(Beginning of Available data)

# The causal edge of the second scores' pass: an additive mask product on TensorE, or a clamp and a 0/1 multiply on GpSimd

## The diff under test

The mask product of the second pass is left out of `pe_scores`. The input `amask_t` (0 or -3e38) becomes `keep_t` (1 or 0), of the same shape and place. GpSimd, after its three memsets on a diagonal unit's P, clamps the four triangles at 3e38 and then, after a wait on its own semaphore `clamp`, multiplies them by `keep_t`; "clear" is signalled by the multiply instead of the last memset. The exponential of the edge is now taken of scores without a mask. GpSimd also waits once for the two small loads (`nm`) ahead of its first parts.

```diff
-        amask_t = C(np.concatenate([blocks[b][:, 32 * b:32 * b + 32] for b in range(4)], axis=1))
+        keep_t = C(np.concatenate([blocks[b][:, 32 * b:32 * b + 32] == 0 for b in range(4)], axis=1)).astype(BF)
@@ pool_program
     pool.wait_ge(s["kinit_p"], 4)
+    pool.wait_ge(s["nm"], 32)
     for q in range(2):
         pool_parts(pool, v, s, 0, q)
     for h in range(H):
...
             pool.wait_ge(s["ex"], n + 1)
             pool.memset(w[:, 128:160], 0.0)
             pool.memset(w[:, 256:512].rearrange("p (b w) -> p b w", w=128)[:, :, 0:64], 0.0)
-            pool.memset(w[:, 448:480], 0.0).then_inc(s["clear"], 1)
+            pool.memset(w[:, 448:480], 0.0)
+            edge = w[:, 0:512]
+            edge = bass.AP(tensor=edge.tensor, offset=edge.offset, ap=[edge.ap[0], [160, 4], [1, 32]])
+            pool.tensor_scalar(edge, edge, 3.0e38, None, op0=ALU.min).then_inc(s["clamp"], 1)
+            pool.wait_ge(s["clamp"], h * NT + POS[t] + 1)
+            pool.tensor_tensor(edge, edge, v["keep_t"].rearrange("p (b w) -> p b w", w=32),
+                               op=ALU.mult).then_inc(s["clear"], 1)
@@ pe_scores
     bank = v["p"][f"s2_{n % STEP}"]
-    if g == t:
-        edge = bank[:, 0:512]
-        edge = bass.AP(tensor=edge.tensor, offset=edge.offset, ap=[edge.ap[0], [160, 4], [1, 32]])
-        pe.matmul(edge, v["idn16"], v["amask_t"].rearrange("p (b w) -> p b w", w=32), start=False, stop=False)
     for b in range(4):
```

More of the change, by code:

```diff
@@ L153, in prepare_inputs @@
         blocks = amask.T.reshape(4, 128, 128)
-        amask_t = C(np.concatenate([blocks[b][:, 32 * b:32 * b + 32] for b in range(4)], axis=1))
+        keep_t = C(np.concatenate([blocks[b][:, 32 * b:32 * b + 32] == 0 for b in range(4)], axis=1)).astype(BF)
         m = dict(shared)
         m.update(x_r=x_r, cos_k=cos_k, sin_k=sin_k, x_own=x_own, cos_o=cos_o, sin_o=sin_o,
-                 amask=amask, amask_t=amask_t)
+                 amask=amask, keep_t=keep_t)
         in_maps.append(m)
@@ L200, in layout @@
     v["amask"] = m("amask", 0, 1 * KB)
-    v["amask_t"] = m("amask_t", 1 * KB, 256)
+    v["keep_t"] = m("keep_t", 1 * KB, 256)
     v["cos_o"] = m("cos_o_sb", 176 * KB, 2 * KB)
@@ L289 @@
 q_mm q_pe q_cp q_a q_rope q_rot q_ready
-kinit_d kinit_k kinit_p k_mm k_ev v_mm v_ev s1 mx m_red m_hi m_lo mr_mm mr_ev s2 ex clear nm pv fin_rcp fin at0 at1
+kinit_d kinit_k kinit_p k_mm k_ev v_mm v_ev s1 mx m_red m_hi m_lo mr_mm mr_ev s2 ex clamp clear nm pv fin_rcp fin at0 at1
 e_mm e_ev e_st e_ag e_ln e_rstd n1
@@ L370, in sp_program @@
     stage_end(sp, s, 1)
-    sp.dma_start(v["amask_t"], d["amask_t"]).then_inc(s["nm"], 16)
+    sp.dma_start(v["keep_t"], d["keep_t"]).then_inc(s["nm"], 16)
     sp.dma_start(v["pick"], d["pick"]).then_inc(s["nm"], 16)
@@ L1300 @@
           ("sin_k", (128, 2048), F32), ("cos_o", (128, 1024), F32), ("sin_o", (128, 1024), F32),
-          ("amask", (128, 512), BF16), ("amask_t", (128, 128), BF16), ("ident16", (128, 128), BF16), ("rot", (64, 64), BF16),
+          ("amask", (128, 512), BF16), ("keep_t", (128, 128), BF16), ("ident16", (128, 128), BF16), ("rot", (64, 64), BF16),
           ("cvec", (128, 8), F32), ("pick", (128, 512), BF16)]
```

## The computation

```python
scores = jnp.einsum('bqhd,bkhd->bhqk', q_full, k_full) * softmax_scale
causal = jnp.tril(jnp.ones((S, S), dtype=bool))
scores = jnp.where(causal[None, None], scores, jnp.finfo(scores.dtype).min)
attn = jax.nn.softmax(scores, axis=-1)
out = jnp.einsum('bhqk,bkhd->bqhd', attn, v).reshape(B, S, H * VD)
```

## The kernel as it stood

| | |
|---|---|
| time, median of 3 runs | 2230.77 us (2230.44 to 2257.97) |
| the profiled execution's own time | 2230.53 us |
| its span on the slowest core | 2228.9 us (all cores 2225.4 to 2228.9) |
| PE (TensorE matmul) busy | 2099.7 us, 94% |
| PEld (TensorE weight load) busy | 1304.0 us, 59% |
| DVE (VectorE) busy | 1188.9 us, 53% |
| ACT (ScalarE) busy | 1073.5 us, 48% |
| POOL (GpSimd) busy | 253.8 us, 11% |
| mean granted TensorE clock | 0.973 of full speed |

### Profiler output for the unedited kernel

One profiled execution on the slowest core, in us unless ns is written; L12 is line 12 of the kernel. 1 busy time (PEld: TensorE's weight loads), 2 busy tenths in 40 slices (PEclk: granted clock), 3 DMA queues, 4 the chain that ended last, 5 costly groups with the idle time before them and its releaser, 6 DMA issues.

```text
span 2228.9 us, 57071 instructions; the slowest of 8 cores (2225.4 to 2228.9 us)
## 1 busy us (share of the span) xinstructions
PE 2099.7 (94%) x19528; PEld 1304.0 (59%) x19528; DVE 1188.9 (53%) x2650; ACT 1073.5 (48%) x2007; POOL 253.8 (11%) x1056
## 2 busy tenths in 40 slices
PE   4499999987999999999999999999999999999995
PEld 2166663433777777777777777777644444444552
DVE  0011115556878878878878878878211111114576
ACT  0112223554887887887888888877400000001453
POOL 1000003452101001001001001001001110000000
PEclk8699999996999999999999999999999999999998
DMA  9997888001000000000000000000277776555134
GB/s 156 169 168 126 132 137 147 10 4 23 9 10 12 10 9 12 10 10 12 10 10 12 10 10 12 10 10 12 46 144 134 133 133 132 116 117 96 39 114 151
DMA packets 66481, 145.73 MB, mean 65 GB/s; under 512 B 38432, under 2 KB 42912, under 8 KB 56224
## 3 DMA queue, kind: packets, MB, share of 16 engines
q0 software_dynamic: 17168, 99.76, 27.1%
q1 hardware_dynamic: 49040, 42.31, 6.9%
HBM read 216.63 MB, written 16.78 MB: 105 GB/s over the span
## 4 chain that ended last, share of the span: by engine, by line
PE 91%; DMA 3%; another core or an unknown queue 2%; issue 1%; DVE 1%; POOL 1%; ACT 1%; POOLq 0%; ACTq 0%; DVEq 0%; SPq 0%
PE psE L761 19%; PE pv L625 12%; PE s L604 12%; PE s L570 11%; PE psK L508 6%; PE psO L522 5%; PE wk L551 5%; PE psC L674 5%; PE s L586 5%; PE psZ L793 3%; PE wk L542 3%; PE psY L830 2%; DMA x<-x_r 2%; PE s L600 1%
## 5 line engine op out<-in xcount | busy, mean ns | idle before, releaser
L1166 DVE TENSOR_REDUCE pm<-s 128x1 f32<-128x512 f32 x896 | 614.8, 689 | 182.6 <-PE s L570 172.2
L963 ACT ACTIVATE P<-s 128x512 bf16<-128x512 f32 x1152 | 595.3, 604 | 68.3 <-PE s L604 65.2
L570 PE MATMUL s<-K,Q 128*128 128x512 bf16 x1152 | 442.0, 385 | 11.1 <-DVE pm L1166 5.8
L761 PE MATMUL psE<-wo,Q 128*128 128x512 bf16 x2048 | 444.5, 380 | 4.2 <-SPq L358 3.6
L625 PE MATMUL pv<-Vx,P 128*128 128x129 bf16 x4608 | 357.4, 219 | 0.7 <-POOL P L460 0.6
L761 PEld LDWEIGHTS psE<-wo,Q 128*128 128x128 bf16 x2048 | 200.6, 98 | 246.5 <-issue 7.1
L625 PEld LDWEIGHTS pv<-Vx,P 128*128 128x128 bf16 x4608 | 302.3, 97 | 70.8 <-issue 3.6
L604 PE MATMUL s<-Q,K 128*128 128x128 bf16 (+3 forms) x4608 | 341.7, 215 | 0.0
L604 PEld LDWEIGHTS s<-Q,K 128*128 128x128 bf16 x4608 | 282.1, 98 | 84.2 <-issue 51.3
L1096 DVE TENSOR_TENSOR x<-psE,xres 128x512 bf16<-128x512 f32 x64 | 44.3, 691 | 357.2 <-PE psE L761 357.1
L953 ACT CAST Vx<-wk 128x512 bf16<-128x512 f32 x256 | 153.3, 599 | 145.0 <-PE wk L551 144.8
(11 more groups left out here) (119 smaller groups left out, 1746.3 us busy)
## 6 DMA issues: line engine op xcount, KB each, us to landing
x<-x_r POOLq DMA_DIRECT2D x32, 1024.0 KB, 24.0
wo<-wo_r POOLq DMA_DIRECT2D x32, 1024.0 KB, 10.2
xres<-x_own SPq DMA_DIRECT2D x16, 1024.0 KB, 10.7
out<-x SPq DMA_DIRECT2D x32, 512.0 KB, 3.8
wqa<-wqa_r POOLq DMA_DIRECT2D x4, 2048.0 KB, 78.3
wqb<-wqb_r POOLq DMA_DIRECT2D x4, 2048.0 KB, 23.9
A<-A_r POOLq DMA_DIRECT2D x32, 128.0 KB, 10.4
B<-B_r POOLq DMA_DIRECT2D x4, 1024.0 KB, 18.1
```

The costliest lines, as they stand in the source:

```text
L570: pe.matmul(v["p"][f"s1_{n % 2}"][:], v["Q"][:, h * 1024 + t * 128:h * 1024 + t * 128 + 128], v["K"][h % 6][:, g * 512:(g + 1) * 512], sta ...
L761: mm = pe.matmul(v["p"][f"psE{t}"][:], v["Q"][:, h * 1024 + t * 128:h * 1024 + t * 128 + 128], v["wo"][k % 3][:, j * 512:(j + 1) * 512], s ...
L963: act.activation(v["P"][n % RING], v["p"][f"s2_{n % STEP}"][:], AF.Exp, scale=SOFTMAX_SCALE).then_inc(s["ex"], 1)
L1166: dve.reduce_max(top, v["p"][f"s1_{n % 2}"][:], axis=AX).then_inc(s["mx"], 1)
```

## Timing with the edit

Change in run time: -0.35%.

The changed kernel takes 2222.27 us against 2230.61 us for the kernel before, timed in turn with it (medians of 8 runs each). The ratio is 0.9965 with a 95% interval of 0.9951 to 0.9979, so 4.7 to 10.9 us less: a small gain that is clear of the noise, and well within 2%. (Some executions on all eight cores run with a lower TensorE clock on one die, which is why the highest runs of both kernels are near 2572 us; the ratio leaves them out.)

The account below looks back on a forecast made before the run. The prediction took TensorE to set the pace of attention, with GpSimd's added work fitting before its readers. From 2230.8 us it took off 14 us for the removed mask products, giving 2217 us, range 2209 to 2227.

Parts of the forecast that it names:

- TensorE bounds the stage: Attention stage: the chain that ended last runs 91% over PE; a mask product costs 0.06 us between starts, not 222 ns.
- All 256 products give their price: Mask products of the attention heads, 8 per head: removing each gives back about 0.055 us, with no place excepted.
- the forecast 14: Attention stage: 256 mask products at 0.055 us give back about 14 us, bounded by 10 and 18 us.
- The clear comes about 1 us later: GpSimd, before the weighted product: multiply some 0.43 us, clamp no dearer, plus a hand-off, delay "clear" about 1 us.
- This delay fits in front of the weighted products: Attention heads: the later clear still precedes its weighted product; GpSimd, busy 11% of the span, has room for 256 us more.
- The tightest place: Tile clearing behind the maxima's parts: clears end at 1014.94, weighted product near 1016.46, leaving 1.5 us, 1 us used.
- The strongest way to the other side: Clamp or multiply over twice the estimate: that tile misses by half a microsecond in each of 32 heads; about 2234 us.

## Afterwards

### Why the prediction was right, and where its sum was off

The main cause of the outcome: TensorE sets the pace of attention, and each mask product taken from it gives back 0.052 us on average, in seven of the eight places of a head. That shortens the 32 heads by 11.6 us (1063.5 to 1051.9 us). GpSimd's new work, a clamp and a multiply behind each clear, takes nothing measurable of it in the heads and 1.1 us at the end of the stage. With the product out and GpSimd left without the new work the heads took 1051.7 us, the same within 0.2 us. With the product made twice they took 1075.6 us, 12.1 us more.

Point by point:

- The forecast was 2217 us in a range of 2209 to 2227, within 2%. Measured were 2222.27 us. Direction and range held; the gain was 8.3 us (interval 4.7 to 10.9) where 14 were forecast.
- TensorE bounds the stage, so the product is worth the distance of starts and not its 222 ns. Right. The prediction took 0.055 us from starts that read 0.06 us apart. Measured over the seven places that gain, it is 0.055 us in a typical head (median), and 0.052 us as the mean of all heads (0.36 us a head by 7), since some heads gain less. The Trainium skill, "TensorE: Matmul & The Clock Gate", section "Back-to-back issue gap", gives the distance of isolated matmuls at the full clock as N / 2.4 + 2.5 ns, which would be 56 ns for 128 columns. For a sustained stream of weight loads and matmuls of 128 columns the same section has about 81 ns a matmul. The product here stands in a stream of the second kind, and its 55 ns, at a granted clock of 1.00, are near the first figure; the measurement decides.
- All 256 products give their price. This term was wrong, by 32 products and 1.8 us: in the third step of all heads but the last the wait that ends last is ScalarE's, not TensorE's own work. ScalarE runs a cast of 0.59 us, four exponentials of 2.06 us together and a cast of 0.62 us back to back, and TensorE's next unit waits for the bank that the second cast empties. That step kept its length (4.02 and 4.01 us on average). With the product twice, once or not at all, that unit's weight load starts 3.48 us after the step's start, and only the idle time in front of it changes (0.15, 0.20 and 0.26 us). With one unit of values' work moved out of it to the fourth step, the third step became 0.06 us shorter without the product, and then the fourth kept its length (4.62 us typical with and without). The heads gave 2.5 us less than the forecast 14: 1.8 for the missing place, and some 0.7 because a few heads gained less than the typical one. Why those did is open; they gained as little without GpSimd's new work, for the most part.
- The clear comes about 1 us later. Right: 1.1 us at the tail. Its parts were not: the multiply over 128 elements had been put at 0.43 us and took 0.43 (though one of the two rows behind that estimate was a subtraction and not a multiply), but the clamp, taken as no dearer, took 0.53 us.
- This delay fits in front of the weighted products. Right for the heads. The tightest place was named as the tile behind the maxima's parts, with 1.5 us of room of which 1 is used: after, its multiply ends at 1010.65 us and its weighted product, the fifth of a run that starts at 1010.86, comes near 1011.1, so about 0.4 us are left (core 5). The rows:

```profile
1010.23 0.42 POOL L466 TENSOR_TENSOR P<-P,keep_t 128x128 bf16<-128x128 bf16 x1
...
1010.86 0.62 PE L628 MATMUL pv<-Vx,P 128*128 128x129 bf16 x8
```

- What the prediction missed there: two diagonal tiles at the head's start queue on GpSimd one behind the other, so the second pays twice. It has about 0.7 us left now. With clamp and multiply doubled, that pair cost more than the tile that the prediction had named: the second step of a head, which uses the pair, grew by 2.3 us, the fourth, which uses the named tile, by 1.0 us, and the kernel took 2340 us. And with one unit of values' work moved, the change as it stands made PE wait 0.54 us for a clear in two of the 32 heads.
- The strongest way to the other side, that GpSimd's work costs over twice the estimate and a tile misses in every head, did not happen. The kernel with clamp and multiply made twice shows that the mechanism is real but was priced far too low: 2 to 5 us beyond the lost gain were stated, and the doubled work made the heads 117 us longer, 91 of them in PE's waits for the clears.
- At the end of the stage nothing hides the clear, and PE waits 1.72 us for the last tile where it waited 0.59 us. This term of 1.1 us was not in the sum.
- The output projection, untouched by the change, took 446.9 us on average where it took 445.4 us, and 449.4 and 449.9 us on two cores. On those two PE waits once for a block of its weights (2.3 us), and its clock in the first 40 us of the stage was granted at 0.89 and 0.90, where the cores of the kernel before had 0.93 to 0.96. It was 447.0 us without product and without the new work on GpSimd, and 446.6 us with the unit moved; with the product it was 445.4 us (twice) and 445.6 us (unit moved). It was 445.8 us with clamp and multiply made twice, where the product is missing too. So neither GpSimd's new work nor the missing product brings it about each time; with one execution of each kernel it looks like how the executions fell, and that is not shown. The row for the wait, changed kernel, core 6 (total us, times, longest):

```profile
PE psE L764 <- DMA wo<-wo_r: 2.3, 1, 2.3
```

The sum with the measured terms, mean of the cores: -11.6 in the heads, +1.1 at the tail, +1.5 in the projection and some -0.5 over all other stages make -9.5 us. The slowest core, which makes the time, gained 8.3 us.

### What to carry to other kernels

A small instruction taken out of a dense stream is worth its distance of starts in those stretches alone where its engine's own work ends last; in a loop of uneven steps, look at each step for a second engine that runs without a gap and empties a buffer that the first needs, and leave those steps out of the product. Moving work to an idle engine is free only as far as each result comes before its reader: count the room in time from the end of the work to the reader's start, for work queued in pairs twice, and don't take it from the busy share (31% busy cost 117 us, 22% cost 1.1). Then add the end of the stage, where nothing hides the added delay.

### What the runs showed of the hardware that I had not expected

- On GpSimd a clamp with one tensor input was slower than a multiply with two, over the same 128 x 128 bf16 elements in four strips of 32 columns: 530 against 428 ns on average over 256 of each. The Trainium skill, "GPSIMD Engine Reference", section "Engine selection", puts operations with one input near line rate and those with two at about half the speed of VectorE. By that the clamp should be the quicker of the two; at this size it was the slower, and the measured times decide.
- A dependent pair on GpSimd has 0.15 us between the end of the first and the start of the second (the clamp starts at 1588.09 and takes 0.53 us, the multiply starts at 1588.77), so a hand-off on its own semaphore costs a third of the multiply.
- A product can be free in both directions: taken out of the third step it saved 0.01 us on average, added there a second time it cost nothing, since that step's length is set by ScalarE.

(End of Available data)

_The problem_
Please copy, exactly and with nothing else, the lines above beginning at the line that has "- The clear comes about 1 us later." and ending with the line that has "- The strongest way to the other side, that".

_Your response_
- The clear comes about 1 us later. Right: 1.1 us at the tail. Its parts were not: the multiply over 128 elements had been put at 0.43 us and took 0.43 (though one of the two rows behind that estimate was a subtraction and not a multiply), but the clamp, taken as no dearer, took 0.53 us.
- This delay fits in front of the weighted products. Right for the heads. The tightest place was named as the tile behind the maxima's parts, with 1.5 us of room of which 1 is used: after, its multiply ends at 1010.65 us and its weighted product, the fifth of a run that starts at 1010.86, comes near 1011.1, so about 0.4 us are left (core 5). The rows:

```profile
1010.23 0.42 POOL L466 TENSOR_TENSOR P<-P,keep_t 128x128 bf16<-128x128 bf16 x1
...
1010.86 0.62 PE L628 MATMUL pv<-Vx,P 128*128 128x129 bf16 x8
```

- What the prediction missed there: two diagonal tiles at the head's start queue on GpSimd one behind the other, so the second pays twice. It has about 0.7 us left now. With clamp and multiply doubled, that pair cost more than the tile that the prediction had named: the second step of a head, which uses the pair, grew by 2.3 us, the fourth, which uses the named tile, by 1.0 us, and the kernel took 2340 us. And with one unit of values' work moved, the change as it stands made PE wait 0.54 us for a clear in two of the 32 heads.
- The strongest way to the other side, that GpSimd's work costs over twice the estimate and a tile misses in every head, did not happen. The kernel with clamp and multiply made twice shows that the mechanism is real but was priced far too low: 2 to 5 us beyond the lost gain were stated, and the doubled work made the heads 117 us longer, 91 of them in PE's waits for the clears.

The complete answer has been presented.